Adversary-resilient Distributed and Decentralized Statistical Inference and Machine Learning: An Overview of Recent Advances Under the Byzantine Threat Model

TL;DR

This paper reviews recent advances in making distributed and decentralized statistical inference and machine learning robust against Byzantine adversarial attacks, highlighting new algorithms and theoretical guarantees.

Contribution

It provides a comprehensive overview of recent methods and theoretical results addressing Byzantine robustness in distributed and decentralized learning.

Findings

Multiple algorithms with robustness guarantees against Byzantine attacks

Recent theoretical bounds on adversarial resilience

Emerging trends in secure distributed inference

Abstract

While the last few decades have witnessed a huge body of work devoted to inference and learning in distributed and decentralized setups, much of this work assumes a non-adversarial setting in which individual nodes---apart from occasional statistical failures---operate as intended within the algorithmic framework. In recent years, however, cybersecurity threats from malicious non-state actors and rogue entities have forced practitioners and researchers to rethink the robustness of distributed and decentralized algorithms against adversarial attacks.
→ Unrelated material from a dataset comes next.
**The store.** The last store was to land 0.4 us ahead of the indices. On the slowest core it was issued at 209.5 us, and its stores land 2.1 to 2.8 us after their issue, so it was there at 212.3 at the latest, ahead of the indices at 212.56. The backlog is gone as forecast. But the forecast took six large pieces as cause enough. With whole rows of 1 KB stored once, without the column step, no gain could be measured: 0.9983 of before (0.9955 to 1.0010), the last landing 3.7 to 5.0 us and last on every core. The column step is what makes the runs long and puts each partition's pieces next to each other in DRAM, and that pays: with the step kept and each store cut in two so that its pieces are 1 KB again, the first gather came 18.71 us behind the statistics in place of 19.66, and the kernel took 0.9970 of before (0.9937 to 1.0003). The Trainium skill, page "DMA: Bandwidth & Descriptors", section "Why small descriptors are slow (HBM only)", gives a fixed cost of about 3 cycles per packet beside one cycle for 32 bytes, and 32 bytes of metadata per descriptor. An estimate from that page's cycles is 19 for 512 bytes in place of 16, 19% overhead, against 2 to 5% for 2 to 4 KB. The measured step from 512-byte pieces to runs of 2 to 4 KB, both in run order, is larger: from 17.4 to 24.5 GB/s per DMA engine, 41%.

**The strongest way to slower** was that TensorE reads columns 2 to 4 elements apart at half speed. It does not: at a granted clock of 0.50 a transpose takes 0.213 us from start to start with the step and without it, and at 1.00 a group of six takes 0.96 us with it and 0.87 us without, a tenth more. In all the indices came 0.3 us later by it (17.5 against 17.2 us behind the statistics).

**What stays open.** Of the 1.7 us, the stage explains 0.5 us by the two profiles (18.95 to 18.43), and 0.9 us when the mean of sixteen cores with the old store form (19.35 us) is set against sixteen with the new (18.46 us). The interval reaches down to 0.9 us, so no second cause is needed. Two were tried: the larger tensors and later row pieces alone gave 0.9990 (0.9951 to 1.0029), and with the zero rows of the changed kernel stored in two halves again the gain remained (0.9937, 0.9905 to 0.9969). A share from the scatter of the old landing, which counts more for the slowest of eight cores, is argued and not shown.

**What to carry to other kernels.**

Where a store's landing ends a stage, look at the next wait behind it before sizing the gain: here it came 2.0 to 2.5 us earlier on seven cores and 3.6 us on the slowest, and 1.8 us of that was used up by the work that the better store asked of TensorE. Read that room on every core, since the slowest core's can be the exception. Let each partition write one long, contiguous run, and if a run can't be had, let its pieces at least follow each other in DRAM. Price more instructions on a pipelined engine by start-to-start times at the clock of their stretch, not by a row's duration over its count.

As a result, we now have a plethora of algorithmic approaches that guarantee robustness of distributed and/or decentralized inference and learning under different adversarial threat models. Driven in part by the world's growing appetite for data-driven decision making, however, securing of distributed/decentralized frameworks for inference and learning against adversarial threats remains a rapidly evolving research area. In this article, we provide an overview of some of the most recent developments in this area under the threat model of Byzantine attacks.